To better safeguard your valuable resources, Zentific implements a credential store using industry-standard encryption mechanisms.  To do so, we utilize public key cryptography. This means that your data is protected by using a pair of keys for encryption: a public key, which encrypts data, and a corresponding private, or secret key for decryption. 
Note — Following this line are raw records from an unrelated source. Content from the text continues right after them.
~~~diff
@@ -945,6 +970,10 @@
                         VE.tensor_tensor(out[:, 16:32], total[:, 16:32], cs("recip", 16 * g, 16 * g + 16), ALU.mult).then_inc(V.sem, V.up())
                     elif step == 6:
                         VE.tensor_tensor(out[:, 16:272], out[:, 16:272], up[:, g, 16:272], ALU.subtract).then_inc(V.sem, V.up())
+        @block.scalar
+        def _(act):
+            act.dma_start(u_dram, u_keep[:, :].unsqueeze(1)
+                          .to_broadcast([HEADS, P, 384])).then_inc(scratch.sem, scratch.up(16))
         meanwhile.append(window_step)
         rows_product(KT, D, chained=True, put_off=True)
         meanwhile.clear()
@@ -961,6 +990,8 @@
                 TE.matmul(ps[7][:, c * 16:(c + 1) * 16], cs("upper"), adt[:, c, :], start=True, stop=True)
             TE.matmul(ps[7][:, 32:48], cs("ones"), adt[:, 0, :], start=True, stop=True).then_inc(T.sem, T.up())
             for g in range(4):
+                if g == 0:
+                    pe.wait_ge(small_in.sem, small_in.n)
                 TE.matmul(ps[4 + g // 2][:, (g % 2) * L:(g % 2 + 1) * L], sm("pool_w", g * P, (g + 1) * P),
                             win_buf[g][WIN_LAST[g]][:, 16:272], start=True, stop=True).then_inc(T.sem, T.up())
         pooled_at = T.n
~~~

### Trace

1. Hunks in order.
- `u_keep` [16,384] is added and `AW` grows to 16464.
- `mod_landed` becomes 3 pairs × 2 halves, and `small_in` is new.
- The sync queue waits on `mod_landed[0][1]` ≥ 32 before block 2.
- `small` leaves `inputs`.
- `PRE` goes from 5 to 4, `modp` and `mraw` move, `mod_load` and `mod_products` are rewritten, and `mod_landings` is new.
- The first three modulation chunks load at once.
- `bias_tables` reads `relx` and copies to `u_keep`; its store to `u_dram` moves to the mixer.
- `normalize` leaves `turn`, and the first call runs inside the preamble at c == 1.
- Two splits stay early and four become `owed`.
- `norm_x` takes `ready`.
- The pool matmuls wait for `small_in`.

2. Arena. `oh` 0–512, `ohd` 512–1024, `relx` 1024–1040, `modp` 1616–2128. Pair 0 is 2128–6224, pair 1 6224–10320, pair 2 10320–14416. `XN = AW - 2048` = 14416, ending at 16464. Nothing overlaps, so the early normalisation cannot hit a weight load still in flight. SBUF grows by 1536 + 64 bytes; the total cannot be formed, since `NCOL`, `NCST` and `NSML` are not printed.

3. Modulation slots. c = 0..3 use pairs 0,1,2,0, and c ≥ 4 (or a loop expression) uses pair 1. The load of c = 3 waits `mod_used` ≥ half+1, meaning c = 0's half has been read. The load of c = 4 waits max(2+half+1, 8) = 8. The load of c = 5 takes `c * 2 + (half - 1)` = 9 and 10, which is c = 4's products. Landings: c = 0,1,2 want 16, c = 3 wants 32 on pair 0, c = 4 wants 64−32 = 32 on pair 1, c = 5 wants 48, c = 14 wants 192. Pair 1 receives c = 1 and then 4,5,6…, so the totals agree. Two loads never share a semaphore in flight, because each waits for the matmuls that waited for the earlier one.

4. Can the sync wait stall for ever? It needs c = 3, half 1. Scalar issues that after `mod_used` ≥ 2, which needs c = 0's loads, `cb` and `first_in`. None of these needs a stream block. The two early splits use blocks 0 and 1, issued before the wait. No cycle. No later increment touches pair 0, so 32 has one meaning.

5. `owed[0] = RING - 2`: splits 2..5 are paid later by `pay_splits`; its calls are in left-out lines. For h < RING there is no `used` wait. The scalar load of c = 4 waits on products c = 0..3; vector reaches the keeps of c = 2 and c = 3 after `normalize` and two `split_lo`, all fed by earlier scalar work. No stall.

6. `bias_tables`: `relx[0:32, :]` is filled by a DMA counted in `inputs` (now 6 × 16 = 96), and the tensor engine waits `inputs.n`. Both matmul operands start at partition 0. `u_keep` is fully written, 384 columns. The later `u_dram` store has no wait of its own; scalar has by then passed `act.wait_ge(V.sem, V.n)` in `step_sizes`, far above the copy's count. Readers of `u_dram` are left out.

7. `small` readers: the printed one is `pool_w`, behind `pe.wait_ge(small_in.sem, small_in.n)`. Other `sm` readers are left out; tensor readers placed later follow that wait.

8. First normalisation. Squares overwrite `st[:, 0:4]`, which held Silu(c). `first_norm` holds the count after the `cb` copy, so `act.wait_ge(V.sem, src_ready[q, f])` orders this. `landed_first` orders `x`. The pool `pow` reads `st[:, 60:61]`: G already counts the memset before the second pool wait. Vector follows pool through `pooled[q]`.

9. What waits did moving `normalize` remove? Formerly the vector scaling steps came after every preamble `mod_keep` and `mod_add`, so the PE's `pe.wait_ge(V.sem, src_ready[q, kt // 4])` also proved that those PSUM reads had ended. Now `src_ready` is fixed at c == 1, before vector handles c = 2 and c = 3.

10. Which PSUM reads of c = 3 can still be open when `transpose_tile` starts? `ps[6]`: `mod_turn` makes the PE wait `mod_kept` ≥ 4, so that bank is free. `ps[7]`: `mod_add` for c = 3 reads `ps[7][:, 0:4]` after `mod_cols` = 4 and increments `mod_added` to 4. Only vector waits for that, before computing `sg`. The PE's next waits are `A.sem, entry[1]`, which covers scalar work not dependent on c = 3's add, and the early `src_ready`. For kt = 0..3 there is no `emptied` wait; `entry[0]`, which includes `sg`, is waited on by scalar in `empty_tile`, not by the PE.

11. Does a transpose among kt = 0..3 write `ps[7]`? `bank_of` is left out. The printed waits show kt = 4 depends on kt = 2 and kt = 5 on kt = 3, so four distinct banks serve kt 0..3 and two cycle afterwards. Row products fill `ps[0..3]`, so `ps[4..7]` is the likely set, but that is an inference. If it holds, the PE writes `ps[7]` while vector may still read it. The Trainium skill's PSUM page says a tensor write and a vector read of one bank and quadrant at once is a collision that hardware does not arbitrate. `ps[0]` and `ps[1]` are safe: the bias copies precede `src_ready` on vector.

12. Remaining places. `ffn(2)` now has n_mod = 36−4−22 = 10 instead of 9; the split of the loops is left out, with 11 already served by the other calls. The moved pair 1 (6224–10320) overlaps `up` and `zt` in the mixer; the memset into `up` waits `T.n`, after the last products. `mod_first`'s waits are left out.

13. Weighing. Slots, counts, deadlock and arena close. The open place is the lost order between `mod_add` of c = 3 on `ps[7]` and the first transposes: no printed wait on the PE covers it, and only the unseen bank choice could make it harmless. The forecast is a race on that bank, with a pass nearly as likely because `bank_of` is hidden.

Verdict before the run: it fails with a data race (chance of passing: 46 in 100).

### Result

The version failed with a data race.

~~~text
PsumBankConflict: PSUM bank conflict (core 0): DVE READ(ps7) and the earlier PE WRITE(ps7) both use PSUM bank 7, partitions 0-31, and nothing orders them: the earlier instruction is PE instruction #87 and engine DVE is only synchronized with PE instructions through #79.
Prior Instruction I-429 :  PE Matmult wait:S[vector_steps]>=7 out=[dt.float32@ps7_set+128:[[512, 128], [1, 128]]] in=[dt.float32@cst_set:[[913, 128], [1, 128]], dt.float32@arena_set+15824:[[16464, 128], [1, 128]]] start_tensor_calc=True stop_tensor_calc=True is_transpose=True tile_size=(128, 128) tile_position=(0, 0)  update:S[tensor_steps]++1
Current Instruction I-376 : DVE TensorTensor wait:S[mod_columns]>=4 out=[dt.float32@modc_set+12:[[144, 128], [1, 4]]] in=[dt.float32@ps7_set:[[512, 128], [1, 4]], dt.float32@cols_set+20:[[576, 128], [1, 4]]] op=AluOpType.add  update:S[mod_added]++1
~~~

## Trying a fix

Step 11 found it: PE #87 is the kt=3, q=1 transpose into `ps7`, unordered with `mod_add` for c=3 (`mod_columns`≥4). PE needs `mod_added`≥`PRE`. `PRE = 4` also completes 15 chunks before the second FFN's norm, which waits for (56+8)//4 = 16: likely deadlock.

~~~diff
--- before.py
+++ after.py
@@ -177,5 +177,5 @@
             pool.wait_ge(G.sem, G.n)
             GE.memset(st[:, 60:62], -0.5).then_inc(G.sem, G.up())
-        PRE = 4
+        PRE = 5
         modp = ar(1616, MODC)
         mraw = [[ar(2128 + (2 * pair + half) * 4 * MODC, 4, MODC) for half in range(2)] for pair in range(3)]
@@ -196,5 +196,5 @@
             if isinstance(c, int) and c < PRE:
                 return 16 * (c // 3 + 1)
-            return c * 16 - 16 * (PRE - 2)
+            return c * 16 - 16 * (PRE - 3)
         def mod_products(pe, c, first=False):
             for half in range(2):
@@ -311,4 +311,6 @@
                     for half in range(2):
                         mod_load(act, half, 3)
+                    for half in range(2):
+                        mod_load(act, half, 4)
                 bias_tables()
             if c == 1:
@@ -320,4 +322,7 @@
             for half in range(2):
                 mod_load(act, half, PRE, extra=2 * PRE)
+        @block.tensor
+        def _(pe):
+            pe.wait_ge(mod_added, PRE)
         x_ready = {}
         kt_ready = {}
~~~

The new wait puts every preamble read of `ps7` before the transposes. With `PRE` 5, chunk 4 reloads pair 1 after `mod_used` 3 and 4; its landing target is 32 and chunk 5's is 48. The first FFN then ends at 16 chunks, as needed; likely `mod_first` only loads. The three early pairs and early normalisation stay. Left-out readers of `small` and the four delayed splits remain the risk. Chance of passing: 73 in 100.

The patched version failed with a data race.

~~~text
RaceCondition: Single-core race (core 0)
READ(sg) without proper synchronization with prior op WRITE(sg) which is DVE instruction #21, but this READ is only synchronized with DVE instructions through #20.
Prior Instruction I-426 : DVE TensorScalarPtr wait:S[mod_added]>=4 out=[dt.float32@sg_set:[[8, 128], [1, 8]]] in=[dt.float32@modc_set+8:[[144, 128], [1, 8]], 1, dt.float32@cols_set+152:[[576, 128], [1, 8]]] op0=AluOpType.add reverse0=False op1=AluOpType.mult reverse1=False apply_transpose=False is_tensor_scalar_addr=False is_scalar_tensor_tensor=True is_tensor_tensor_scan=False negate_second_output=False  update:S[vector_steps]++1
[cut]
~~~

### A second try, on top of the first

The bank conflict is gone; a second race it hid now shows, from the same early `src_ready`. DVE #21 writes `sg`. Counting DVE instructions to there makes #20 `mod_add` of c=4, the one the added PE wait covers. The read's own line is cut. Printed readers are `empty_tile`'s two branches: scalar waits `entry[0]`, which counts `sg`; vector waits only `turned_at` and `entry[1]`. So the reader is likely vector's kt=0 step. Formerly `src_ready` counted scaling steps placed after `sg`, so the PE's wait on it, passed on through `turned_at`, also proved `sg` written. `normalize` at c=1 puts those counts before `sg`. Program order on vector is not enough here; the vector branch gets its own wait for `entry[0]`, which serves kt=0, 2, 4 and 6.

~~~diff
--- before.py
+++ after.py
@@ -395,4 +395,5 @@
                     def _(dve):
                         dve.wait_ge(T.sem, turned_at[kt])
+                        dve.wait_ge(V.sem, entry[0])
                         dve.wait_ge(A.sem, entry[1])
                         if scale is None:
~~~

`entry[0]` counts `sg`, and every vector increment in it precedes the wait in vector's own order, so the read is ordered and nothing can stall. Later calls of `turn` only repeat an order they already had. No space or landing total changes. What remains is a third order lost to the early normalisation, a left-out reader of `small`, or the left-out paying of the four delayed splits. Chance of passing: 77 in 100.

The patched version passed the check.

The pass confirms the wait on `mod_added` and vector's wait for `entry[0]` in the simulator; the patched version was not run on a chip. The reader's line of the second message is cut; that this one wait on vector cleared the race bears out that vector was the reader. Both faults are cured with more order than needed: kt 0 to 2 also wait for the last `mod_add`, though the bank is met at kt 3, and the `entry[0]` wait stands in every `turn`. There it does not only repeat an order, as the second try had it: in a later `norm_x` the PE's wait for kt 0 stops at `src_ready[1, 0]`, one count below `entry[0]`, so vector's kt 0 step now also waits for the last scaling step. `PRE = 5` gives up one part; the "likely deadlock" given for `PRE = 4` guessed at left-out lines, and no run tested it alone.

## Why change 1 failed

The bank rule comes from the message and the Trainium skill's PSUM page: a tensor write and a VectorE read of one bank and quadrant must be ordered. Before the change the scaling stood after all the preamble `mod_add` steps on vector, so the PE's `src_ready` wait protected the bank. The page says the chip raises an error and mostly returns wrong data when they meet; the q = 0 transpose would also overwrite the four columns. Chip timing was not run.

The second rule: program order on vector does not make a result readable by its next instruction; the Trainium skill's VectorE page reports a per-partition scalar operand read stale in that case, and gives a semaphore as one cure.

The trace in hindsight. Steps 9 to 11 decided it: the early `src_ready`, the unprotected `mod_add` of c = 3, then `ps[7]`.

The Zentific architecture is highly modular, and this fact can be used to improve security posture. Our application server, zrpc, holds the public key in its possession, and the private key is stored alongside the Zentific scheduler, zensched. Because public and private keys can (and should) be separated, it is possible to better secure your data. Toward that end, we very strongly recommend running zrpc on a server distinct from that running zensched.  By utilizing this configuration, zrpc can be placed in a client- or customer-facing position that may by necessity be more exposed to threats on the network and elsewhere. At the same time, zensched can be placed on a server with greater access to your internal resources, without being directly exposed to outside threats.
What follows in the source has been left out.